The purpose of this study was to investigate the existing theories related to overtraining syndrome and to examine the mechanism of overtraining syndrome from the viewpoint of brain science by examining domestic and foreign literature related to the relationship between overtraining syndrome and brain neurotransmitter. The aim of this paper is to provide basic data that can improve the understanding of the mechanism of overtraining syndrome and the role of neurotransmitters and neuromodulators. The results of this study and a number of hypotheses about the overtraining syndrome were proposed, each with strengths and weaknesses.
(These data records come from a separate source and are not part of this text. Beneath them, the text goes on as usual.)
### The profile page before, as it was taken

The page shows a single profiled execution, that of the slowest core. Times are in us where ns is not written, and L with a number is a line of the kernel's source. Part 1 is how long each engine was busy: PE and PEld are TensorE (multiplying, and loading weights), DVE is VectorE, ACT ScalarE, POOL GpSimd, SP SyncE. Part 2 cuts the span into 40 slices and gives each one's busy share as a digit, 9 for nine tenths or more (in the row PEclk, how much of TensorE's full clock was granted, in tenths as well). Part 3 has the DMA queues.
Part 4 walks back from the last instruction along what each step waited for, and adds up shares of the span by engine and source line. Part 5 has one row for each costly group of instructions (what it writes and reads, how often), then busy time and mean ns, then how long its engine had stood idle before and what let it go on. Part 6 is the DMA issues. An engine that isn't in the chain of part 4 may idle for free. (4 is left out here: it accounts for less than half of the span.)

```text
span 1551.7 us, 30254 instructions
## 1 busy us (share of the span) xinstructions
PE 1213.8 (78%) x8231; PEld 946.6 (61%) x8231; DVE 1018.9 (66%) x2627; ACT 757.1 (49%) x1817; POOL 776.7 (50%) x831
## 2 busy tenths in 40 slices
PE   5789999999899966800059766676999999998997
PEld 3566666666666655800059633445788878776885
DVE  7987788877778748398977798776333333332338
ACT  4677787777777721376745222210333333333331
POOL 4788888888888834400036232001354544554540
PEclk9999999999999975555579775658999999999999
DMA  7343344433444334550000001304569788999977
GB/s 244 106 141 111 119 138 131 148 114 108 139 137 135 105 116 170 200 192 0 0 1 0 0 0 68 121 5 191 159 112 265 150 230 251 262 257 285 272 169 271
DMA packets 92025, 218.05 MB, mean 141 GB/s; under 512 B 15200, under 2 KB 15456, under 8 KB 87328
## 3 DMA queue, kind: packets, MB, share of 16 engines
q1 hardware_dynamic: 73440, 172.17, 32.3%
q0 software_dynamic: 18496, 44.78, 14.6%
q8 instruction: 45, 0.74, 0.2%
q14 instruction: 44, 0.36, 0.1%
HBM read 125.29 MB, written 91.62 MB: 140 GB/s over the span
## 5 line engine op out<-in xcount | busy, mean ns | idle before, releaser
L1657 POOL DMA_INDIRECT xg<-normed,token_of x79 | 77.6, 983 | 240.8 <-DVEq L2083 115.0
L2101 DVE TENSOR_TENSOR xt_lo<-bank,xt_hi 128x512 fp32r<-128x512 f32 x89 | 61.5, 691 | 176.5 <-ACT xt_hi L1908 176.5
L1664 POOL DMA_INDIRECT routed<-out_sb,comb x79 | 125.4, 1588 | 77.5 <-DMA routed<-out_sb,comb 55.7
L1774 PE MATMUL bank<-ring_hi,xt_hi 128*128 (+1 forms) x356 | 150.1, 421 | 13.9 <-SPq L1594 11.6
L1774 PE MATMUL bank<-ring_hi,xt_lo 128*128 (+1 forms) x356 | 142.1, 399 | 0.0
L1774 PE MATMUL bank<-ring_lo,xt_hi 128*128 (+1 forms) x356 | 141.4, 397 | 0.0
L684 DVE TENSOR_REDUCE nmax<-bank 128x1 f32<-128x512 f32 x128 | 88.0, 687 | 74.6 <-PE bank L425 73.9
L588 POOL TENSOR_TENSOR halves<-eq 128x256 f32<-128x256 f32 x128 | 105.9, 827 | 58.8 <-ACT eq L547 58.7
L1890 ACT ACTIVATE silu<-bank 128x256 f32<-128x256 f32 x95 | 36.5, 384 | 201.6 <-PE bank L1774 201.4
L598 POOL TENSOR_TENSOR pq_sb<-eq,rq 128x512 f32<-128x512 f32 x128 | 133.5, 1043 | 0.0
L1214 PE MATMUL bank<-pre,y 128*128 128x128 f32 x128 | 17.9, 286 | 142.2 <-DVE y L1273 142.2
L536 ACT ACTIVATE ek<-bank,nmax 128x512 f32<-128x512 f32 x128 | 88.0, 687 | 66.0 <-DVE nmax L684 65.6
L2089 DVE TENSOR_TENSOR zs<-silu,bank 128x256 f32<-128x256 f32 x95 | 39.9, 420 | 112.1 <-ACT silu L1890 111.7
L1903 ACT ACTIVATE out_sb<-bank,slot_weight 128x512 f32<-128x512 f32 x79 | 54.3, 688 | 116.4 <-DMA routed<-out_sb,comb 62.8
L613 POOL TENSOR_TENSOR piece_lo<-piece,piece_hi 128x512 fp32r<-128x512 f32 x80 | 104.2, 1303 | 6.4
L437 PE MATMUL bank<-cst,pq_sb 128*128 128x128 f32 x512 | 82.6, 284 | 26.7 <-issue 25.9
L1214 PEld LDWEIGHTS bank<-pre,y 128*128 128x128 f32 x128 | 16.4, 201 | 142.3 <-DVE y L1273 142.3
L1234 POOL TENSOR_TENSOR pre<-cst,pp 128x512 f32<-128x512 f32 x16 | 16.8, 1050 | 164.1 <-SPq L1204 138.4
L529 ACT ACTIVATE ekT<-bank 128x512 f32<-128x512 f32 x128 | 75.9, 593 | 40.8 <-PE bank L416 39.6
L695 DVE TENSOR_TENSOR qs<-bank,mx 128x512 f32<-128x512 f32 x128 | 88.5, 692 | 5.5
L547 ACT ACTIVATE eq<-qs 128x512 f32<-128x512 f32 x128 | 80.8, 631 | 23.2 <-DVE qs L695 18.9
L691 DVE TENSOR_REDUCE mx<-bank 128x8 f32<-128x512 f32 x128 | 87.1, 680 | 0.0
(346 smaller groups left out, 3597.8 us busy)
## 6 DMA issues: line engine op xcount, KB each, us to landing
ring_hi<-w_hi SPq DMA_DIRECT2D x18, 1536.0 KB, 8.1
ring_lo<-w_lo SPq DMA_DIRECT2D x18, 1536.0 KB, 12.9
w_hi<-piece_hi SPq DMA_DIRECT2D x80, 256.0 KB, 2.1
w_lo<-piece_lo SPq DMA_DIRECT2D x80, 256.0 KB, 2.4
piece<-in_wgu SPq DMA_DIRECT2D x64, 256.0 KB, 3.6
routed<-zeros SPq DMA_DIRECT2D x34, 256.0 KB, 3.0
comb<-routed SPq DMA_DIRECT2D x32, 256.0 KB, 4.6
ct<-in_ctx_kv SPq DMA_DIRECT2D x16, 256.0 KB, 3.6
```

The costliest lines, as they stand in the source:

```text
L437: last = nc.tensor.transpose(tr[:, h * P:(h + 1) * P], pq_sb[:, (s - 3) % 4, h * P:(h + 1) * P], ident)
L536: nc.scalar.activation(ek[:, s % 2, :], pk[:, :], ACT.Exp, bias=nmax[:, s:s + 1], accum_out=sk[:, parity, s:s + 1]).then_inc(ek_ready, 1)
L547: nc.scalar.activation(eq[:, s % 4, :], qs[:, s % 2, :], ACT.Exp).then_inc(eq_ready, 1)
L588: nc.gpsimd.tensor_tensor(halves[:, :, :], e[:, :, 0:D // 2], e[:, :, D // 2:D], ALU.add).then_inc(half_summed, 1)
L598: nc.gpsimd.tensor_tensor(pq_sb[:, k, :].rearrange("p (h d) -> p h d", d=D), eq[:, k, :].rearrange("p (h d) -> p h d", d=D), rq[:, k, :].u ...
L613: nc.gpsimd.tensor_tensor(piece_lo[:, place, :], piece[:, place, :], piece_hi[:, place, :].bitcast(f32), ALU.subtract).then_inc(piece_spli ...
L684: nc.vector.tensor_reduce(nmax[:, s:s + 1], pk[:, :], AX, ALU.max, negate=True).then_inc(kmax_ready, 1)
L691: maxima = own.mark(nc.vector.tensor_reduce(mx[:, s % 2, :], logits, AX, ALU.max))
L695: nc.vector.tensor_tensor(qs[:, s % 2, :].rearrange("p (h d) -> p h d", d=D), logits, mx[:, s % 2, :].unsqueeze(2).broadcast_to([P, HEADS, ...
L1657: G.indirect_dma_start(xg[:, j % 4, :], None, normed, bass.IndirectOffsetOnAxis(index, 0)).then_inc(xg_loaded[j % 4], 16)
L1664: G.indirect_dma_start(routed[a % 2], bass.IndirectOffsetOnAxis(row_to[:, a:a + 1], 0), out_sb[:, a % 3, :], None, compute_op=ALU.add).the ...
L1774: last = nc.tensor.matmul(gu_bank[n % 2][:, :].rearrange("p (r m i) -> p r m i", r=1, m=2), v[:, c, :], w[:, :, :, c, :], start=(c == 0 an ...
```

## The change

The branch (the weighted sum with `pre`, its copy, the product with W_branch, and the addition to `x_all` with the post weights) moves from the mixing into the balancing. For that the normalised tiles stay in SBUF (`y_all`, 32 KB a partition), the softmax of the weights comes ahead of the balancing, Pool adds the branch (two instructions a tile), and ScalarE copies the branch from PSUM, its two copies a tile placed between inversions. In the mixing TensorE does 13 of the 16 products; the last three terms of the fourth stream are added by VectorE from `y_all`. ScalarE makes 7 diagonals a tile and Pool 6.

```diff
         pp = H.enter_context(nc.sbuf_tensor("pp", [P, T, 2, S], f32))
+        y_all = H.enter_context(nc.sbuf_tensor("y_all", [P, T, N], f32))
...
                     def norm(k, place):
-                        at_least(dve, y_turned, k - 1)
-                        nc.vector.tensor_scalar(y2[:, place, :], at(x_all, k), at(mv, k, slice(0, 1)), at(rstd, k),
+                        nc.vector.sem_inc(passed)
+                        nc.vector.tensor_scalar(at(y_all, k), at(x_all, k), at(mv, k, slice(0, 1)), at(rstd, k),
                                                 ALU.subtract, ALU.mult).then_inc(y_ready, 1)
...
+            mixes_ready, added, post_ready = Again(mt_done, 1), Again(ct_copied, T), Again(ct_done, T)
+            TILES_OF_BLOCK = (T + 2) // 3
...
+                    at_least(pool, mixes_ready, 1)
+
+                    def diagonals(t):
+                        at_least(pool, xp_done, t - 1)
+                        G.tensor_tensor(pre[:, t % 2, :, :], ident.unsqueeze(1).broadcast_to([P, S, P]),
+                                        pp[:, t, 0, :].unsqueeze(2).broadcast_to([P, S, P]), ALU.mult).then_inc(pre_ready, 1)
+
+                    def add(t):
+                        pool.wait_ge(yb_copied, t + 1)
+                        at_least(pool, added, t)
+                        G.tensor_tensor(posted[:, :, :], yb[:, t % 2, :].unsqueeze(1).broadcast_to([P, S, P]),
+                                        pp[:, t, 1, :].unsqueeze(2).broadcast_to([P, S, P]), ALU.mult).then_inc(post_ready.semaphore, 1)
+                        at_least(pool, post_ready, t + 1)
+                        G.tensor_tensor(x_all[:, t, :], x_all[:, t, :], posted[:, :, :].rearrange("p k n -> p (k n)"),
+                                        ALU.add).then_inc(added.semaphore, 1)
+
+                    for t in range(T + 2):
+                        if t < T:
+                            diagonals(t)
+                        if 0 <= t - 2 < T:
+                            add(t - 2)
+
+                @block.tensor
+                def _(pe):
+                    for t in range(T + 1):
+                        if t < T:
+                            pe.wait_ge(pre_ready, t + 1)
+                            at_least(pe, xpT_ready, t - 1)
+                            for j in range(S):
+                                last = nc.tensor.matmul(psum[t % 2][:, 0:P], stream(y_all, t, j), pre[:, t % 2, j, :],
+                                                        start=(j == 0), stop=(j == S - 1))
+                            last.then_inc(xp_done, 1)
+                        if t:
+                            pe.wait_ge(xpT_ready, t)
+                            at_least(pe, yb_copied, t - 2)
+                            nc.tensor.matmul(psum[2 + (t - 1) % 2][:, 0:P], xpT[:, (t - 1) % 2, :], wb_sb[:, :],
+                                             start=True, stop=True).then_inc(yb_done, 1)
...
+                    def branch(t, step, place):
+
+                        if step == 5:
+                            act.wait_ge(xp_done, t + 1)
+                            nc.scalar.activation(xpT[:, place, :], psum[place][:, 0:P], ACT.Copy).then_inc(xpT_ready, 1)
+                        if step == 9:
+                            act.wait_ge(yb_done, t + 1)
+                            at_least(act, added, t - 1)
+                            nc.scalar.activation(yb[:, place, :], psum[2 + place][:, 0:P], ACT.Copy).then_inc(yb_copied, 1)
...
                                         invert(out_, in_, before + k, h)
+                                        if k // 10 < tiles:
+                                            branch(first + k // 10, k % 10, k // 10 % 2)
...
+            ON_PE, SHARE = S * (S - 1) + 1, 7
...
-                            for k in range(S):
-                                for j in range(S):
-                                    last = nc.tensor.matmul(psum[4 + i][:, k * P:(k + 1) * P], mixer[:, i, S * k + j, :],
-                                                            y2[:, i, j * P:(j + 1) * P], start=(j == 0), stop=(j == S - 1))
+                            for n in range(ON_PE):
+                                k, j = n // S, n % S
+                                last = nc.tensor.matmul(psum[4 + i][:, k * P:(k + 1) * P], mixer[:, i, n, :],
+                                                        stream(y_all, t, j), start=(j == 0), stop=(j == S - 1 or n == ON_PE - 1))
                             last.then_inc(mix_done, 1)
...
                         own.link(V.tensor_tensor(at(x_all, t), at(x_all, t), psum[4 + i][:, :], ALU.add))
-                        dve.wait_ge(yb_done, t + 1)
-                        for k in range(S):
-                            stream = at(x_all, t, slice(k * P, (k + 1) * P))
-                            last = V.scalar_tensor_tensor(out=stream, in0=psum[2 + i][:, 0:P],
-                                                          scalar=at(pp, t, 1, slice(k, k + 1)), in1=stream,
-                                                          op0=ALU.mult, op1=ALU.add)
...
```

Similar symptoms that occur when the concentration of serotonin in the neurotransmitter increases are related to signs and symptoms of overtraining syndrome. However, it has not been validated to date because it can not distinguish the mechanism of the mediator between the central nervous system and the peripheral nerves. This study suggests that the mechanism of overtraining syndrome will provide important basic information to understand the complex causes of overtraining syndrome through the interaction of existing theory and brain neurotransmitter. Although there has been a lack of studies on the mechanism of overtraining syndrome and brain neurotransmitters so far, we hope that this study will provide an opportunity for more and more people to broaden their understanding of overtraining syndromes.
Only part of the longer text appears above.